おそらく男の化粧というものに生まれて初めて遭遇した衝撃といいますか、違和感といいますか…気持ち悪さといいますか(苦笑)。
『ザ・ベストテン』なり『トップテン』でランクインしたこの曲は、当時のアーティスト文化のご多分にもれず、出演を拒否されてPVが毎週のように流れるというのがパターンでした。
そのPVでは土屋昌巳がドライブしながら化粧をした姿で歌っているわけです。

なんだ? この気持ち悪…変な感じの人は。
なんで化粧をしているんだ?
と思わずにはいられませんでした(苦笑)。
しかし怖いもの見たさというか、人間の好奇心というか、こういった違和感を覚えるものほど興味が湧くってもので(笑)、

男が化粧してるよ
みたいなノリで、なかば小バカにしたような感覚ですっかり曲を覚えてしまいました。
あ、いや、小バカにしてすみません。
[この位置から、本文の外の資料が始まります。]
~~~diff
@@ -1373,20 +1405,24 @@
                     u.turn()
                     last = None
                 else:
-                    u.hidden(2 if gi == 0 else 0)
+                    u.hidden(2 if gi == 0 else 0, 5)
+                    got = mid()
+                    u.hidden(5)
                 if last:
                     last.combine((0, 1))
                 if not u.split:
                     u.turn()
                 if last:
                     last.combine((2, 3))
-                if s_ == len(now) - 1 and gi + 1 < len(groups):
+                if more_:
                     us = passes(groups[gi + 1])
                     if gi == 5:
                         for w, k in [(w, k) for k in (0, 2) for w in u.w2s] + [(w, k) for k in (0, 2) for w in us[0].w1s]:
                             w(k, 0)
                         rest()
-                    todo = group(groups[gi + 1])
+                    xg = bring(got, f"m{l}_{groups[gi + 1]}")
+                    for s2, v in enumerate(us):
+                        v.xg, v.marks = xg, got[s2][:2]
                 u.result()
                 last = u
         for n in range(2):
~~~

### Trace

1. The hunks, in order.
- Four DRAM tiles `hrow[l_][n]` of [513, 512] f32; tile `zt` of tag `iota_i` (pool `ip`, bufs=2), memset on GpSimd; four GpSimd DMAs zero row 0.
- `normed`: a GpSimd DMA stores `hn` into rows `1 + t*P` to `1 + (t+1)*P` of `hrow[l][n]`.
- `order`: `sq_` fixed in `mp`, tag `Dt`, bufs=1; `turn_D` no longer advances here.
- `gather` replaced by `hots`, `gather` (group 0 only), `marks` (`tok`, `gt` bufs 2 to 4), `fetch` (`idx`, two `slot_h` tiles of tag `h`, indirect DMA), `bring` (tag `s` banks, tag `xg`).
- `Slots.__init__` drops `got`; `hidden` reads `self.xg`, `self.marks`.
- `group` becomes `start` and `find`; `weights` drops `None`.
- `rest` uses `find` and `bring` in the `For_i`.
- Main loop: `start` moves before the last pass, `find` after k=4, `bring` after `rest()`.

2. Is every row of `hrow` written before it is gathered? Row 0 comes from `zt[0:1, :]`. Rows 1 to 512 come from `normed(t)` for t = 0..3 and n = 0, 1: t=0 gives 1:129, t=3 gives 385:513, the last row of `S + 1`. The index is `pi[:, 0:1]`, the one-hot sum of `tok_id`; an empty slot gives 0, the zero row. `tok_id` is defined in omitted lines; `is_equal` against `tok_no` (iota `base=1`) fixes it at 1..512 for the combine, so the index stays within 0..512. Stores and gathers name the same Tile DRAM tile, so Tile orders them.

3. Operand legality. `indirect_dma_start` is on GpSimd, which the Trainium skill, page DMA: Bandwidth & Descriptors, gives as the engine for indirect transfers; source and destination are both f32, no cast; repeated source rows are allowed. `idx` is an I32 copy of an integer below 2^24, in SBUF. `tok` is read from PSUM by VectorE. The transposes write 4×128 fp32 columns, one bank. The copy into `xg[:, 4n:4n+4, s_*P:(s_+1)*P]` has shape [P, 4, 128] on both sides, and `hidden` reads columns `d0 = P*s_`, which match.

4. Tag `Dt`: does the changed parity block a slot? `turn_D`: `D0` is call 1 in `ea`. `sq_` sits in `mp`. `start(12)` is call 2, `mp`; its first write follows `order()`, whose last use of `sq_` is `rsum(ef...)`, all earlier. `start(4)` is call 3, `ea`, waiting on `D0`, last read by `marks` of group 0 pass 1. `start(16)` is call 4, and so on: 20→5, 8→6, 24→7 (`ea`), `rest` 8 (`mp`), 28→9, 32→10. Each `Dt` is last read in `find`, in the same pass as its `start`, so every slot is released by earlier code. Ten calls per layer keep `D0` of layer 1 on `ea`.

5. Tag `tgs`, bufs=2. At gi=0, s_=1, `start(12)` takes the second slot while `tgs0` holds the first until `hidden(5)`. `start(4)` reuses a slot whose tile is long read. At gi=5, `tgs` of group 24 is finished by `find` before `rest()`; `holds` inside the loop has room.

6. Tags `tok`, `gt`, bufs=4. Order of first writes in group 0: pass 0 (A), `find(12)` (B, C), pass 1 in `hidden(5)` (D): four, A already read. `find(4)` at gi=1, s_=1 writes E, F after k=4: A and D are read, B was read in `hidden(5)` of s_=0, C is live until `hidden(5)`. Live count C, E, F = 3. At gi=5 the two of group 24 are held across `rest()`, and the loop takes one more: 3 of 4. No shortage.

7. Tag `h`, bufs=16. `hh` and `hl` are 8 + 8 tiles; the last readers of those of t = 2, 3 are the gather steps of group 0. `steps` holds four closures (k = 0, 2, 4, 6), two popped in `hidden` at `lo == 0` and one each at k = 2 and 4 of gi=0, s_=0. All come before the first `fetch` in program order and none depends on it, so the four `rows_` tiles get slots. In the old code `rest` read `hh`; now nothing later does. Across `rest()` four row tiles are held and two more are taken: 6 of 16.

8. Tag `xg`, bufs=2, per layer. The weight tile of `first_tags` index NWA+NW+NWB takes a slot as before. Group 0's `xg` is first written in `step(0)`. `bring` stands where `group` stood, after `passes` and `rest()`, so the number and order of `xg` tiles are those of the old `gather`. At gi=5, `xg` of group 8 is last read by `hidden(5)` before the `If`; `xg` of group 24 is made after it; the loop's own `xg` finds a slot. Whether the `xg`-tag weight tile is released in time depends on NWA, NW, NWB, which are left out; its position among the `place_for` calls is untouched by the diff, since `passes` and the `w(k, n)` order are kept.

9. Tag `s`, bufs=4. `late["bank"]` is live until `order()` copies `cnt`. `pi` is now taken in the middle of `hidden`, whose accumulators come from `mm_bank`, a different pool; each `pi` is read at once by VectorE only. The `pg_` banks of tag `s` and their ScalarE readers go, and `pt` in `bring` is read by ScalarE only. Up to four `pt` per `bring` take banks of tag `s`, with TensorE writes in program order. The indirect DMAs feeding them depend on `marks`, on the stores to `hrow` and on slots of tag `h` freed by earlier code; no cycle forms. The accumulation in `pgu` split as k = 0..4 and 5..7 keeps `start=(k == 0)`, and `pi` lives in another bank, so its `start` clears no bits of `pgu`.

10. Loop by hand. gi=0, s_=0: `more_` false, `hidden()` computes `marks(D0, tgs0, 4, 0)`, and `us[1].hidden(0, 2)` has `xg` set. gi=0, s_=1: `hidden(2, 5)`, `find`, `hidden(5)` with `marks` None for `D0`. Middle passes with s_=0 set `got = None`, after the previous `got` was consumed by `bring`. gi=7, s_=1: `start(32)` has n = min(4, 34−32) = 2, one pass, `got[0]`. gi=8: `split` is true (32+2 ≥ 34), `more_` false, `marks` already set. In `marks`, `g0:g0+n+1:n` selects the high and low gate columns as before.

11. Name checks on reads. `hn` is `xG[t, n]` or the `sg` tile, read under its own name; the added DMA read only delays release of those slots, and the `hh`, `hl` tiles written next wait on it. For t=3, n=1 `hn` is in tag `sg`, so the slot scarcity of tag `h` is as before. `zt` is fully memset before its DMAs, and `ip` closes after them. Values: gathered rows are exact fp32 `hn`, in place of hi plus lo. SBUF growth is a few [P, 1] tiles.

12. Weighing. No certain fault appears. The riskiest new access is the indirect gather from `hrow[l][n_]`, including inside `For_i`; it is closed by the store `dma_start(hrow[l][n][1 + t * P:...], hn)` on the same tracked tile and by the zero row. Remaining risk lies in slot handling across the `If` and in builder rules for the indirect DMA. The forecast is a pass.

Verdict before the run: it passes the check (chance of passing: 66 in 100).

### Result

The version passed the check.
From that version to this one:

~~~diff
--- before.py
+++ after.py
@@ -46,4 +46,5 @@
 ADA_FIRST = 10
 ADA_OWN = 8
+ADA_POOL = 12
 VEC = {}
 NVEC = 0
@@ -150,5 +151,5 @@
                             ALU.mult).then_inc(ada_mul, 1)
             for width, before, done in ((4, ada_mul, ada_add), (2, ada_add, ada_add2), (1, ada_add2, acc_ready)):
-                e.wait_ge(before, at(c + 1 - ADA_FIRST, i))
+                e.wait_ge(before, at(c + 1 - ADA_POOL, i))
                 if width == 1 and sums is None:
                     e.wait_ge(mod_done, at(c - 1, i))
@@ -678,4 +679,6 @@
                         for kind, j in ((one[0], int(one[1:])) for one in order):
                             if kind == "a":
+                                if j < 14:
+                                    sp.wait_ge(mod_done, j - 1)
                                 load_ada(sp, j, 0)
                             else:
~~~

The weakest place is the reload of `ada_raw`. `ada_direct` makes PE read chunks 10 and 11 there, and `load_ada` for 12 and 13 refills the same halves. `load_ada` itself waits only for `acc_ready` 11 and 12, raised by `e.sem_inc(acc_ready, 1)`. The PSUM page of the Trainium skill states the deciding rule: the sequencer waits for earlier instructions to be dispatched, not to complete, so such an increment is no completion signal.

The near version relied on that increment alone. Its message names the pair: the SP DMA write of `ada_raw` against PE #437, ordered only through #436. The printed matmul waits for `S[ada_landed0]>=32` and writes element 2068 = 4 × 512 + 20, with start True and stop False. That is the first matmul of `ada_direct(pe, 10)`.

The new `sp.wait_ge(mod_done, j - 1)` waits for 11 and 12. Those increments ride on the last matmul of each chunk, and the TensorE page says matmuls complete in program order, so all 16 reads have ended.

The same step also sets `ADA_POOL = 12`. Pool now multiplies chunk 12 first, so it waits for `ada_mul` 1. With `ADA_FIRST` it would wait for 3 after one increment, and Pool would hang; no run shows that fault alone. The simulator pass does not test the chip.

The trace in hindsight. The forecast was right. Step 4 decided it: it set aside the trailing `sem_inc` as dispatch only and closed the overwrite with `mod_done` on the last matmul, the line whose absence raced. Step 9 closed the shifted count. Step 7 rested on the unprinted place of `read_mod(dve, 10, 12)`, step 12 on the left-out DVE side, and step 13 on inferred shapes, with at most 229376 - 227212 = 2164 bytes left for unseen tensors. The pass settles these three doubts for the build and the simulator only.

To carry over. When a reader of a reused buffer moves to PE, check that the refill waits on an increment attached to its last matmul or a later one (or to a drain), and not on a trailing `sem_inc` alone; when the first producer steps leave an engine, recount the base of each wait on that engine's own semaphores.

その後きちんと楽曲の良さを理解し、CDも買ったので許してください(苦笑)。
ちなみにこの曲は後年多くのアーティストからカバーされており、そのことがこの曲が名曲たることを証明しています。一番なじみがあるのがSHAZNAのカバーでしょうかね。
余談ですが、ボーカルのISAMも相当な化粧をしていた(というより女装)ことを考えると、この曲の化粧における因縁が感じられて面白いですね。


男性アーティストの化粧について
今から考えれば、男性アーティストが化粧をするというのはこの時代の潮流だったということが分かります。
忌野清志郎、坂本龍一なども化粧をしていたし(『い・け・な・いルージュマジック』では化粧した2人がPVでキスまでしてた)、土屋昌巳も時代の流れにのかったと思われるわけで。
詳しくは知りませんが、さらなる源流は海外アーティストの影響なのでしょう。デヴィッドボウイとか。
おそらく男性アーティストの化粧という文化は、女性のそれとは異なり

綺麗になりたい!
という願望よりは

舞台映えするじゃん!
という視点からの行動なのではないかと個人的には思っています。歌舞伎の隈取りに近いイメージです。
あ~、でも土屋昌巳の写真に写ったポーズとかをみると、ナルシストな欲望も多分にあるのかなあ(笑)?
ちなみにこの文化はその後、ビジュル系バンドに引き継がれていったのではないかと思われます。
おわりに
でも小学生なんてそんなことを深く考えもしないものだから、まあ化粧した男なんて変態にしか思えないわけですよ。あ、言っちゃった(笑)。
しかしながらその変態感が注目を勝ち取り、数年後にはCDを買わせたわけだから、土屋昌巳の作戦は成功というわけで。
うーん、化粧にしてやられちゃったなあ(笑)。